▸ **SUPPLIED RECORDS**:

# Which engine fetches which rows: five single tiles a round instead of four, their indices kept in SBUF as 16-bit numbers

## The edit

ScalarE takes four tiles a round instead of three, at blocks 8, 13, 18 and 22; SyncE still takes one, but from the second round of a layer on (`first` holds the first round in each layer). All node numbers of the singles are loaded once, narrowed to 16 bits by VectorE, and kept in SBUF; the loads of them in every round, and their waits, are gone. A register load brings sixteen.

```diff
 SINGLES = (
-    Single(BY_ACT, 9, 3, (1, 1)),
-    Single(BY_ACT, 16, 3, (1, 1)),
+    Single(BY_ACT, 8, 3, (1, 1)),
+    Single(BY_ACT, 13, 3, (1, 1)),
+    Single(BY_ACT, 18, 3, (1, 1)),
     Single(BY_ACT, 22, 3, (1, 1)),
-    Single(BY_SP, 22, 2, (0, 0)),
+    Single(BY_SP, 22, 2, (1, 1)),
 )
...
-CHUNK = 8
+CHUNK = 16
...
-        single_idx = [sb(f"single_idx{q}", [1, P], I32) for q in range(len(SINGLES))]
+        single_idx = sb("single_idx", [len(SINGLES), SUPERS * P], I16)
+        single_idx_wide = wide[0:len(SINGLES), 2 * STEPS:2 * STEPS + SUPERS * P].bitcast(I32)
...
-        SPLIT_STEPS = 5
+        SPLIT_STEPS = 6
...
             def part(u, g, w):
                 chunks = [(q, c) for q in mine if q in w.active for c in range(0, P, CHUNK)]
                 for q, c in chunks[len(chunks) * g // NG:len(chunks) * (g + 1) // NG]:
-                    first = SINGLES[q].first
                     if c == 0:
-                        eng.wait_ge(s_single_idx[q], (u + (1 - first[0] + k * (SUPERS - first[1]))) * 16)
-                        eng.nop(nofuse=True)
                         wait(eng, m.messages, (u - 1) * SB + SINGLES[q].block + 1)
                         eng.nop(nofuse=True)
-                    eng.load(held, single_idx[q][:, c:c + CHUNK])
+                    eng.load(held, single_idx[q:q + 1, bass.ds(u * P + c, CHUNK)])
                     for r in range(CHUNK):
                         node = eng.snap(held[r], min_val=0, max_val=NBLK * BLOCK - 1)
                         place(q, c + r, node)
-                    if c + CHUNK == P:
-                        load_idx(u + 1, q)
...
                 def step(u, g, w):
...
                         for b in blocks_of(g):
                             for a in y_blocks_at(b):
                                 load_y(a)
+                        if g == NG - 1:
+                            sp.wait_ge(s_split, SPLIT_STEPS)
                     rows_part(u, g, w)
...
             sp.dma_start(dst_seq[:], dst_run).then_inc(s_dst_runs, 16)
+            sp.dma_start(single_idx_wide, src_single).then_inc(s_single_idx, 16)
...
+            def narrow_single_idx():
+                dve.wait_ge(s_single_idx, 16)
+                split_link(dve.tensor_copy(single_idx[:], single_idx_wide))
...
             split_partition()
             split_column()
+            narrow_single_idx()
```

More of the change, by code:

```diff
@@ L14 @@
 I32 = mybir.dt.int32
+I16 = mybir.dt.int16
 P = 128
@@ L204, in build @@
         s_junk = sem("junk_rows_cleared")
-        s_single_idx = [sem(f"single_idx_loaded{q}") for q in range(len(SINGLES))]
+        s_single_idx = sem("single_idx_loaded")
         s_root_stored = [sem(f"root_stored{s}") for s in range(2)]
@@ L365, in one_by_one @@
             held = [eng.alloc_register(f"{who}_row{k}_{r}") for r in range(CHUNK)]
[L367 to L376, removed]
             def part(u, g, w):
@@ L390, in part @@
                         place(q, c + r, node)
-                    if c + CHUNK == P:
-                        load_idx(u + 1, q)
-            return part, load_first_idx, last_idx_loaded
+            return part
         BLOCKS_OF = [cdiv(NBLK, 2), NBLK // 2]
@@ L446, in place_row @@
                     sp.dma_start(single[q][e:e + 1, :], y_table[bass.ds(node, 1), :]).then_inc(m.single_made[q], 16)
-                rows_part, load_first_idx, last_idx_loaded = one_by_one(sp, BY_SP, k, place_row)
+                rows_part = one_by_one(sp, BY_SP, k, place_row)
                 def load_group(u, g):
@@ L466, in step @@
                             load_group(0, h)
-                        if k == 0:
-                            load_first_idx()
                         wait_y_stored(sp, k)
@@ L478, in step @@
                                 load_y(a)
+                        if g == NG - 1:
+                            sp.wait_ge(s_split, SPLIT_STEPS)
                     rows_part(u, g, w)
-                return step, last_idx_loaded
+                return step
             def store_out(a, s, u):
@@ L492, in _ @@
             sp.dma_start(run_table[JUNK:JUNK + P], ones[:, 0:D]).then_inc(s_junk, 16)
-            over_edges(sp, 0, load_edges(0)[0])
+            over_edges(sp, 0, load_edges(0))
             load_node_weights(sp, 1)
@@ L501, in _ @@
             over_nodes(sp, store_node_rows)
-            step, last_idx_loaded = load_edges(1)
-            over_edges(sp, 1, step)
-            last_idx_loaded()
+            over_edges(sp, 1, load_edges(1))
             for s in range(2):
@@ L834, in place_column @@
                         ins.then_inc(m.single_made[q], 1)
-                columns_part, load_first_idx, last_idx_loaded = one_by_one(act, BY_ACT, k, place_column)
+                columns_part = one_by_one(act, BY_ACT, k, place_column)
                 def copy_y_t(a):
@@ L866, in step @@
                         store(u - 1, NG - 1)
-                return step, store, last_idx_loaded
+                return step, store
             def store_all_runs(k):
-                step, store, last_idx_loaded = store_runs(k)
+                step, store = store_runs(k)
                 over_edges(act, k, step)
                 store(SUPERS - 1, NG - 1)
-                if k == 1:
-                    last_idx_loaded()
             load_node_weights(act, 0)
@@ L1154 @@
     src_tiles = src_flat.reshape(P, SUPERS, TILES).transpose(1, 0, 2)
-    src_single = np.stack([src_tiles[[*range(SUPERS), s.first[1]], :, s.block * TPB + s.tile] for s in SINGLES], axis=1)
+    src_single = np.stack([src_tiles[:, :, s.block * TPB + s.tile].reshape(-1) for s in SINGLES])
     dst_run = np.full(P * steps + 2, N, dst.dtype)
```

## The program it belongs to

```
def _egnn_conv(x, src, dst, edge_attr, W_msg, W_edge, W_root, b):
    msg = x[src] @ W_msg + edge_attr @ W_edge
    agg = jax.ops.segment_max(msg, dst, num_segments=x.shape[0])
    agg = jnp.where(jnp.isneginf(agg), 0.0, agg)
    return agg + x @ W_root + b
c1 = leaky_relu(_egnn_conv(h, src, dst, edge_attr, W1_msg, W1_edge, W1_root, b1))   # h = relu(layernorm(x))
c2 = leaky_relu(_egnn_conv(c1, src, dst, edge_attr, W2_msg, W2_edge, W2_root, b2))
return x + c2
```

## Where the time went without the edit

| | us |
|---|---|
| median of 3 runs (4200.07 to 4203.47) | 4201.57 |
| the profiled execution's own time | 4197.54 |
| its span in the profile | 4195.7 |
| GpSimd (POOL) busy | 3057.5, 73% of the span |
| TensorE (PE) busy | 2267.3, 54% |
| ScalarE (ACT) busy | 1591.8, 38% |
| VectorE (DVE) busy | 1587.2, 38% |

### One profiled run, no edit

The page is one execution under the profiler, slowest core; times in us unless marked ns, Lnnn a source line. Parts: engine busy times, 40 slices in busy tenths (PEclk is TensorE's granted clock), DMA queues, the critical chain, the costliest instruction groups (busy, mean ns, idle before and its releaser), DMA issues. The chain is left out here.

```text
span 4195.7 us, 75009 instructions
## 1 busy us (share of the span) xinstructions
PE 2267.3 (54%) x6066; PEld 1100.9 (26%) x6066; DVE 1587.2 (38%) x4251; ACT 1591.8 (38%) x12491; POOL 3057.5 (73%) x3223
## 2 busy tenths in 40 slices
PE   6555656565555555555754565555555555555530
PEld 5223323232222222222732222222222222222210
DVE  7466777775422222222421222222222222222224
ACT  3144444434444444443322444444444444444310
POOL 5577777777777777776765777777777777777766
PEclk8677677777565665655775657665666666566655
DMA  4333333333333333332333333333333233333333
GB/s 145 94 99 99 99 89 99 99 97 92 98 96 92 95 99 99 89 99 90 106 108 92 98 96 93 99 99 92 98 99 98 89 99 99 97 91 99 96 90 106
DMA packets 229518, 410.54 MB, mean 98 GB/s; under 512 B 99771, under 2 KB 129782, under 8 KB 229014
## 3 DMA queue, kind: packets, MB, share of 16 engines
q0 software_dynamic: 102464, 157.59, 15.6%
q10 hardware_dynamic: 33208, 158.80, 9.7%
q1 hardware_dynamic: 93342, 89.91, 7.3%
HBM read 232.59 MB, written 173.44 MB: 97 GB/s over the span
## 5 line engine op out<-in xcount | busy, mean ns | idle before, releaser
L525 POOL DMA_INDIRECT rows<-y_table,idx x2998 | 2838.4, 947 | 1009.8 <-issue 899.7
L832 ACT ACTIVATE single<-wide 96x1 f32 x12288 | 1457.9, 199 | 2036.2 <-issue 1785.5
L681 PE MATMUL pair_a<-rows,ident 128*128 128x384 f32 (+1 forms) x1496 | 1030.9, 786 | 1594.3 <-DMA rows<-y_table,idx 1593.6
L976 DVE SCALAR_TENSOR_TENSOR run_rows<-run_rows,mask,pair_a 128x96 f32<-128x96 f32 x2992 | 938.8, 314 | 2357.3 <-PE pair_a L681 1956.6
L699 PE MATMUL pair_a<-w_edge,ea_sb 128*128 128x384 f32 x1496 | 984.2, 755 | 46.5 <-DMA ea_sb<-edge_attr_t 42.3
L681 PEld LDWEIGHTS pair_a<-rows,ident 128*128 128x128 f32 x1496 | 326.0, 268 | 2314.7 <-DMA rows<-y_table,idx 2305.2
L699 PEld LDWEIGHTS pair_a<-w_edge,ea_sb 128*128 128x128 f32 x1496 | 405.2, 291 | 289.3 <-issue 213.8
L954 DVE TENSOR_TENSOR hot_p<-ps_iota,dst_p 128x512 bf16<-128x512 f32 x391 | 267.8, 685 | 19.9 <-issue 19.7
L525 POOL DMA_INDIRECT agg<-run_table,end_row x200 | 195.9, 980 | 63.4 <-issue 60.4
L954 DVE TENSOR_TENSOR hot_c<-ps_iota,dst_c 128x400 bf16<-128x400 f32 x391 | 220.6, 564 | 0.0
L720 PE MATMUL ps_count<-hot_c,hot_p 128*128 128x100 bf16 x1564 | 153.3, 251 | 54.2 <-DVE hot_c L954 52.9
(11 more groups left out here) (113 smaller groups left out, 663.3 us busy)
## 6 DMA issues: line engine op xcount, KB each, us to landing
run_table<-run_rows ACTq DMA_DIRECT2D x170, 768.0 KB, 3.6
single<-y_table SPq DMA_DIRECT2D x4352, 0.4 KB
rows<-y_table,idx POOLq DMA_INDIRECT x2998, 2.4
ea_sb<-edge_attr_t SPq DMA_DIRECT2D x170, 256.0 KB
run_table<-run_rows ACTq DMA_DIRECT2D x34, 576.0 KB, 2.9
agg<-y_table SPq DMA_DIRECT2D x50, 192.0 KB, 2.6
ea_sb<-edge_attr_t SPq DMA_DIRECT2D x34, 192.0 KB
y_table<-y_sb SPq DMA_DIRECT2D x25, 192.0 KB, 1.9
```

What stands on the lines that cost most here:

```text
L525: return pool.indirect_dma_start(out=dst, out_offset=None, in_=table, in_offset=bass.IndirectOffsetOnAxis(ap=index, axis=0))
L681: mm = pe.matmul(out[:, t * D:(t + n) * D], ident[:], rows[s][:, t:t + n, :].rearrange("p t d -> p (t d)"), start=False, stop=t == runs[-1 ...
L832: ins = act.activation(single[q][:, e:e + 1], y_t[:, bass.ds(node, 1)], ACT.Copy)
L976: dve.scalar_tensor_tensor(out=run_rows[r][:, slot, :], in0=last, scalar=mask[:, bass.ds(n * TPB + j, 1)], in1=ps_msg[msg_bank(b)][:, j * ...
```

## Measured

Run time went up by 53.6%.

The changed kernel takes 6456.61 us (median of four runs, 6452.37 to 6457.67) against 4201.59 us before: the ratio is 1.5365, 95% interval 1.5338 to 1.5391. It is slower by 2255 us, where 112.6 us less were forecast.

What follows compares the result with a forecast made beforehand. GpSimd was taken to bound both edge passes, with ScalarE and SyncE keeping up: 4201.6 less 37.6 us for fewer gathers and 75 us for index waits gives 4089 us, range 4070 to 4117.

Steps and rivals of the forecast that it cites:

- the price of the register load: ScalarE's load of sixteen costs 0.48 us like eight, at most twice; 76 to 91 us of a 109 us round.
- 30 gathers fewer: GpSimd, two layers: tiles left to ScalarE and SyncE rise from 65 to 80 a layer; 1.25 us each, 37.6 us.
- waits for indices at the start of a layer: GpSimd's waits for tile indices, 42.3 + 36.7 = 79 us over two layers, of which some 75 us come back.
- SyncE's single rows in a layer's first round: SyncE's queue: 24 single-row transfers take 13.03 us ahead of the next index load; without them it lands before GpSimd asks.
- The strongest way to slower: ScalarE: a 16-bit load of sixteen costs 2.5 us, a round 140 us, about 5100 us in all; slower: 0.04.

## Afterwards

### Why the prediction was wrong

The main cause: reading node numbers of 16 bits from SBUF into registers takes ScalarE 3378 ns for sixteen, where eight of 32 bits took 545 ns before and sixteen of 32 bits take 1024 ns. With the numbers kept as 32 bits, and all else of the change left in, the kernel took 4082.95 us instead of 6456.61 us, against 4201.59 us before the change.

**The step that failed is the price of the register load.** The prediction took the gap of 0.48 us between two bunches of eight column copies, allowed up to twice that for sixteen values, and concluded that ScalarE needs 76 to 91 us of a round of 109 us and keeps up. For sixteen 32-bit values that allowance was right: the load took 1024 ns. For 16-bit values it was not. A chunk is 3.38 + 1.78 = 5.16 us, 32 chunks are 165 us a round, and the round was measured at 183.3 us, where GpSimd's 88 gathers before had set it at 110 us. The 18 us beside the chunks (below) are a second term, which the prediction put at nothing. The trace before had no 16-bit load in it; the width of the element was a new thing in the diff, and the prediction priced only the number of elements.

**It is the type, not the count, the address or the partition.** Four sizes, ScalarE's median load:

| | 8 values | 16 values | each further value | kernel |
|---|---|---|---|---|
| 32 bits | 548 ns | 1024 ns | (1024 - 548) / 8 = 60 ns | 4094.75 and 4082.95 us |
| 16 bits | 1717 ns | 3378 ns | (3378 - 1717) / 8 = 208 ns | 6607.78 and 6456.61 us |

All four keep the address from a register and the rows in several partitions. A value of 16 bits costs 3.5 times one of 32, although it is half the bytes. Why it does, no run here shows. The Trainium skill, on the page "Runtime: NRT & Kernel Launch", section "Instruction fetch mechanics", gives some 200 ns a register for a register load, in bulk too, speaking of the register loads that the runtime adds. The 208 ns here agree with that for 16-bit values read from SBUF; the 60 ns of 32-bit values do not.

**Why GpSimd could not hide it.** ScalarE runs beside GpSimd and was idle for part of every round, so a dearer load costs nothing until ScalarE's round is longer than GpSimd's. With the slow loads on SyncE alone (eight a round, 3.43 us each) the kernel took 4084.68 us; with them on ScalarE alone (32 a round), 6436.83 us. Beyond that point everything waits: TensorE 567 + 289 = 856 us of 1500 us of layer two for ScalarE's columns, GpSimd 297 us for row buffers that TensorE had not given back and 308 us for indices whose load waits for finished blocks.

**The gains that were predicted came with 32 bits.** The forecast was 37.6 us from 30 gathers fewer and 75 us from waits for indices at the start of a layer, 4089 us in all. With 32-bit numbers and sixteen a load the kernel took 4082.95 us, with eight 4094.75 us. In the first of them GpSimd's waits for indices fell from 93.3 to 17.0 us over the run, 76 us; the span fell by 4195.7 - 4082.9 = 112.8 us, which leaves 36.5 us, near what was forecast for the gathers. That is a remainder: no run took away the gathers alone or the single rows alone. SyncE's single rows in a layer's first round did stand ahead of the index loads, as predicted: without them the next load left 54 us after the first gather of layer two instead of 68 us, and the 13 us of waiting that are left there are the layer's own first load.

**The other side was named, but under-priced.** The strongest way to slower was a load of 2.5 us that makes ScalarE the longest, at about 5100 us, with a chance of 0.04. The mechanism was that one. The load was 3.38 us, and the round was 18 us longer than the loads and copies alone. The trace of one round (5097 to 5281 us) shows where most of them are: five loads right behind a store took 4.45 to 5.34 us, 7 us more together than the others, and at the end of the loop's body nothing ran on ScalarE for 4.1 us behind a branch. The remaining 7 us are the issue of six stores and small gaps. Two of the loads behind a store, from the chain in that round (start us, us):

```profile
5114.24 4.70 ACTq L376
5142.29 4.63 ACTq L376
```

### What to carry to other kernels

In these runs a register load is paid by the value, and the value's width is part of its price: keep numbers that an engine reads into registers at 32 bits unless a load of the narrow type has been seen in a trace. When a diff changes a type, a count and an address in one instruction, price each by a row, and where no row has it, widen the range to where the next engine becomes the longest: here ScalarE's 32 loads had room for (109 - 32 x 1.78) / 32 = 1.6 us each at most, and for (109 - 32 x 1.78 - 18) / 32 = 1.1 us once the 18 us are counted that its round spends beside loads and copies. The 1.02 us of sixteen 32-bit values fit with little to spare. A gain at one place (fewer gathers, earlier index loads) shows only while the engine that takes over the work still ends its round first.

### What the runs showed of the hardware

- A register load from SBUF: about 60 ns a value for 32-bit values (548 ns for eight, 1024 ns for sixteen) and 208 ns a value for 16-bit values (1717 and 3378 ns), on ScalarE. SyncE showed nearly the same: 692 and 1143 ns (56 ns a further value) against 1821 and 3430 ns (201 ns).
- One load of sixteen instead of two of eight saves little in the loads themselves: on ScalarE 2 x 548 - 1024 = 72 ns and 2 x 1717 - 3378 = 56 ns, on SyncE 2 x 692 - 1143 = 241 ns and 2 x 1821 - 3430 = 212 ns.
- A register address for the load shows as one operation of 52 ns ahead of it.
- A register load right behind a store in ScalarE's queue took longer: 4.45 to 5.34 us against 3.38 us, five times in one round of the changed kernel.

▸ **ACTIVITY**:
Where the listing above has a line with "Steps and rivals", start there, and output every line exactly through the line with "number of elements.", which is also included.

▸ **FINISHED EXERCISE**:
Steps and rivals of the forecast that it cites:

- the price of the register load: ScalarE's load of sixteen costs 0.48 us like eight, at most twice; 76 to 91 us of a 109 us round.
- 30 gathers fewer: GpSimd, two layers: tiles left to ScalarE and SyncE rise from 65 to 80 a layer; 1.25 us each, 37.6 us.
- waits for indices at the start of a layer: GpSimd's waits for tile indices, 42.3 + 36.7 = 79 us over two layers, of which some 75 us come back.
- SyncE's single rows in a layer's first round: SyncE's queue: 24 single-row transfers take 13.03 us ahead of the next index load; without them it lands before GpSimd asks.
- The strongest way to slower: ScalarE: a 16-bit load of sixteen costs 2.5 us, a round 140 us, about 5100 us in all; slower: 0.04.

## Afterwards

### Why the prediction was wrong

The main cause: reading node numbers of 16 bits from SBUF into registers takes ScalarE 3378 ns for sixteen, where eight of 32 bits took 545 ns before and sixteen of 32 bits take 1024 ns. With the numbers kept as 32 bits, and all else of the change left in, the kernel took 4082.95 us instead of 6456.61 us, against 4201.59 us before the change.

**The step that failed is the price of the register load.** The prediction took the gap of 0.48 us between two bunches of eight column copies, allowed up to twice that for sixteen values, and concluded that ScalarE needs 76 to 91 us of a round of 109 us and keeps up. For sixteen 32-bit values that allowance was right: the load took 1024 ns. For 16-bit values it was not. A chunk is 3.38 + 1.78 = 5.16 us, 32 chunks are 165 us a round, and the round was measured at 183.3 us, where GpSimd's 88 gathers before had set it at 110 us. The 18 us beside the chunks (below) are a second term, which the prediction put at nothing. The trace before had no 16-bit load in it; the width of the element was a new thing in the diff, and the prediction priced only the number of elements.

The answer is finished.